Lazard CEO Warns of Delayed Middle East Impact on Global Economy

by Mark Thompson

The global economy may be operating under a dangerous illusion of stability. Peter Orszag, CEO of the financial advisory firm Lazard, warns that the world is currently in a “Road Runner moment,” where the full economic weight of the Middle East conflict has yet to be felt by consumers and markets.

Speaking at the Semafor World Economy event in Washington, DC, on Monday, Orszag used the analogy of the cartoon character Wile E. Coyote—who continues to run through the air after stepping off a cliff, unaware that gravity is about to accept hold—to describe the lag between geopolitical shocks and price spikes. He suggests that while the conflict is active, the global economy hasn’t yet felt the impact of the Middle East conflict because of temporary buffers in the global supply chain.
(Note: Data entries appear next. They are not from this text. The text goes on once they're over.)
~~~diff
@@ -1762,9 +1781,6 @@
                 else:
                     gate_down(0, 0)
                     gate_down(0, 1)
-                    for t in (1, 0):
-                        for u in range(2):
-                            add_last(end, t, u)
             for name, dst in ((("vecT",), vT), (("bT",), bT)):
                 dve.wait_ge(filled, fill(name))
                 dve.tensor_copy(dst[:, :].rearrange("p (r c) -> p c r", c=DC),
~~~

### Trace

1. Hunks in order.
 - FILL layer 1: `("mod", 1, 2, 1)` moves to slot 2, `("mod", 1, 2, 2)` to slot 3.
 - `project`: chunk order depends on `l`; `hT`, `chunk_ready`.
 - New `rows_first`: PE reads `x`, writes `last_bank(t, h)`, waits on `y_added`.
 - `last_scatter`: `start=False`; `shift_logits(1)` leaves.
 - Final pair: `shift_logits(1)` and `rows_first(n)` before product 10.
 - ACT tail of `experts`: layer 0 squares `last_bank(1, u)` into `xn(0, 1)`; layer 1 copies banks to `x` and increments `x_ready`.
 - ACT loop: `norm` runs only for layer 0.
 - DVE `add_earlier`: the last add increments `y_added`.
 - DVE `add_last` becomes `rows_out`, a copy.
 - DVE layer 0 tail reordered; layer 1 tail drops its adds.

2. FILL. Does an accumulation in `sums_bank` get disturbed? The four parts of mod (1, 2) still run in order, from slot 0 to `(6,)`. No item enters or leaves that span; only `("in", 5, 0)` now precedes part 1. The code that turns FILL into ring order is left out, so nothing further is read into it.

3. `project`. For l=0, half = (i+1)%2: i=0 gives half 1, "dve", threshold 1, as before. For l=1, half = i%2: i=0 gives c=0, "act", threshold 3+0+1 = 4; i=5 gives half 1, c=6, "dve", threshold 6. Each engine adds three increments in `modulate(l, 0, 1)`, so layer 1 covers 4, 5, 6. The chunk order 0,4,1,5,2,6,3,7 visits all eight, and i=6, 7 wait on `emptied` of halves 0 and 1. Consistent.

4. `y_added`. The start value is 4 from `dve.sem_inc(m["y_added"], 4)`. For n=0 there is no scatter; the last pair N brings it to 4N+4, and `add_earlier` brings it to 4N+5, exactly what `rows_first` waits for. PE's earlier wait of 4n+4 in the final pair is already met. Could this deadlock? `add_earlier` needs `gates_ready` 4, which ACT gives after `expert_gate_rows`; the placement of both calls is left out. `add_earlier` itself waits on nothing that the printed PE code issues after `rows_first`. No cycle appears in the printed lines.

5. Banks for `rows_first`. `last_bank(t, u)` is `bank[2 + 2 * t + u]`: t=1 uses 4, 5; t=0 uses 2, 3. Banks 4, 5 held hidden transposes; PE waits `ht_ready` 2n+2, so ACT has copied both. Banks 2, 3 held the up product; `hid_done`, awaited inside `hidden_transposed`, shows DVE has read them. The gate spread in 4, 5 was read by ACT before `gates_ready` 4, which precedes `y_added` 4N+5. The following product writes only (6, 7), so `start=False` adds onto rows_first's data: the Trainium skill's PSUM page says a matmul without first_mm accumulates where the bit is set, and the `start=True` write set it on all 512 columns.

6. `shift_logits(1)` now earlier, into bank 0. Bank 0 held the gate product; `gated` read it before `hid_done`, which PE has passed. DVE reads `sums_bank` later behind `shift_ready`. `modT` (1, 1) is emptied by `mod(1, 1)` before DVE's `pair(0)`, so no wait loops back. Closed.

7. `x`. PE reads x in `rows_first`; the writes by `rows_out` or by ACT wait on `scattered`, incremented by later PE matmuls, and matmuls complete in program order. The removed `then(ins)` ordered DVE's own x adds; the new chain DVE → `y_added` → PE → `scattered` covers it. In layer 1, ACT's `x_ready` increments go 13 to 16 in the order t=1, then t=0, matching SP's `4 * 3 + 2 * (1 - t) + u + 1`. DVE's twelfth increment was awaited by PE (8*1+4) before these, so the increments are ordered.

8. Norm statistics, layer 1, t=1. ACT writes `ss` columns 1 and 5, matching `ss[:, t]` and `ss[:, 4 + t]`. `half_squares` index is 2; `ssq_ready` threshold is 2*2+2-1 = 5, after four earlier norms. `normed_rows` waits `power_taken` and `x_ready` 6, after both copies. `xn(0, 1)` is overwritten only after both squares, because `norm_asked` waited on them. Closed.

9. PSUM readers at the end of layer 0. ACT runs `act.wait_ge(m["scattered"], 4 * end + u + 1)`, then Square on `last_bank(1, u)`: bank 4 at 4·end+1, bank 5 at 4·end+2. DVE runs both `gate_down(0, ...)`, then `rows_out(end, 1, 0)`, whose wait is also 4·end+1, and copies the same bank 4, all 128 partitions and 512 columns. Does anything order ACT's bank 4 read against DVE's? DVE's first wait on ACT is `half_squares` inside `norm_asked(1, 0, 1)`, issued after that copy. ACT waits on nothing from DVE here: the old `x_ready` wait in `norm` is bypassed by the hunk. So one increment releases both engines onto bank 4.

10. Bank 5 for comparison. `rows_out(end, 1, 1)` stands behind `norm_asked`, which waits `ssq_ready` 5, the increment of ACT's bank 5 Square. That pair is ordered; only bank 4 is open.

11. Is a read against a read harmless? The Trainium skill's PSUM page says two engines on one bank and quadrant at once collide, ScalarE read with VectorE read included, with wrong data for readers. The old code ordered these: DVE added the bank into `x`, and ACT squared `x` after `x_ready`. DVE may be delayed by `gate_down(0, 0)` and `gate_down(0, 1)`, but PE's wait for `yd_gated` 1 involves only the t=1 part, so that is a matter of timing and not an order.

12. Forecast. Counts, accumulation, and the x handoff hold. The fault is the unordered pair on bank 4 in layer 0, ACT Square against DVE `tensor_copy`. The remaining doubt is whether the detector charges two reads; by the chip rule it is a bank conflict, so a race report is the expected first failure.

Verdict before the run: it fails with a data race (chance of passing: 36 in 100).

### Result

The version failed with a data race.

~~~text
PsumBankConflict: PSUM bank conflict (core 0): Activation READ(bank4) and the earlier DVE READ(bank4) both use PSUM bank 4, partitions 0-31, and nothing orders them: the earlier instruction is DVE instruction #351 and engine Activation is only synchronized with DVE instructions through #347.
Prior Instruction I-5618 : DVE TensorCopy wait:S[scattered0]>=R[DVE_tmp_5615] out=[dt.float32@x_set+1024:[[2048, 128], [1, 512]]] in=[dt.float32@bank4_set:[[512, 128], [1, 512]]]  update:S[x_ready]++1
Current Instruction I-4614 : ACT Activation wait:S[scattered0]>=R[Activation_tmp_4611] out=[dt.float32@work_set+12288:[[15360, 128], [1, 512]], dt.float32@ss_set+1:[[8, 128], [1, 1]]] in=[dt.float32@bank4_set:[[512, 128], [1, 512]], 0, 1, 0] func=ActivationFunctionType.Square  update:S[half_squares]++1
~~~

According to Orszag, this delay is primarily driven by the timing of maritime logistics and existing stockpiles. He noted that many ships had already cleared the Strait of Hormuz before the escalation of hostilities began. These shipments, combined with current inventories, have effectively masked the drop in modern shipments, preventing an immediate surge in costs.

The Mechanics of a Supply Shock

For those of us who have tracked markets for decades, the pattern is familiar. Supply shocks rarely hit the checkout counter instantly; they ripple through the system over weeks or months. Orszag argued that this lag is a recurring feature of global economics, citing the disruptions caused by the COVID-19 pandemic and the implementation of various trade tariffs as historical precedents.

The Mechanics of a Supply Shock

“Supply shocks take a very long time to feed through into prices,” Orszag said. “That was true for COVID. It’s true with regard to tariffs. It will be true with regard to the Middle East.”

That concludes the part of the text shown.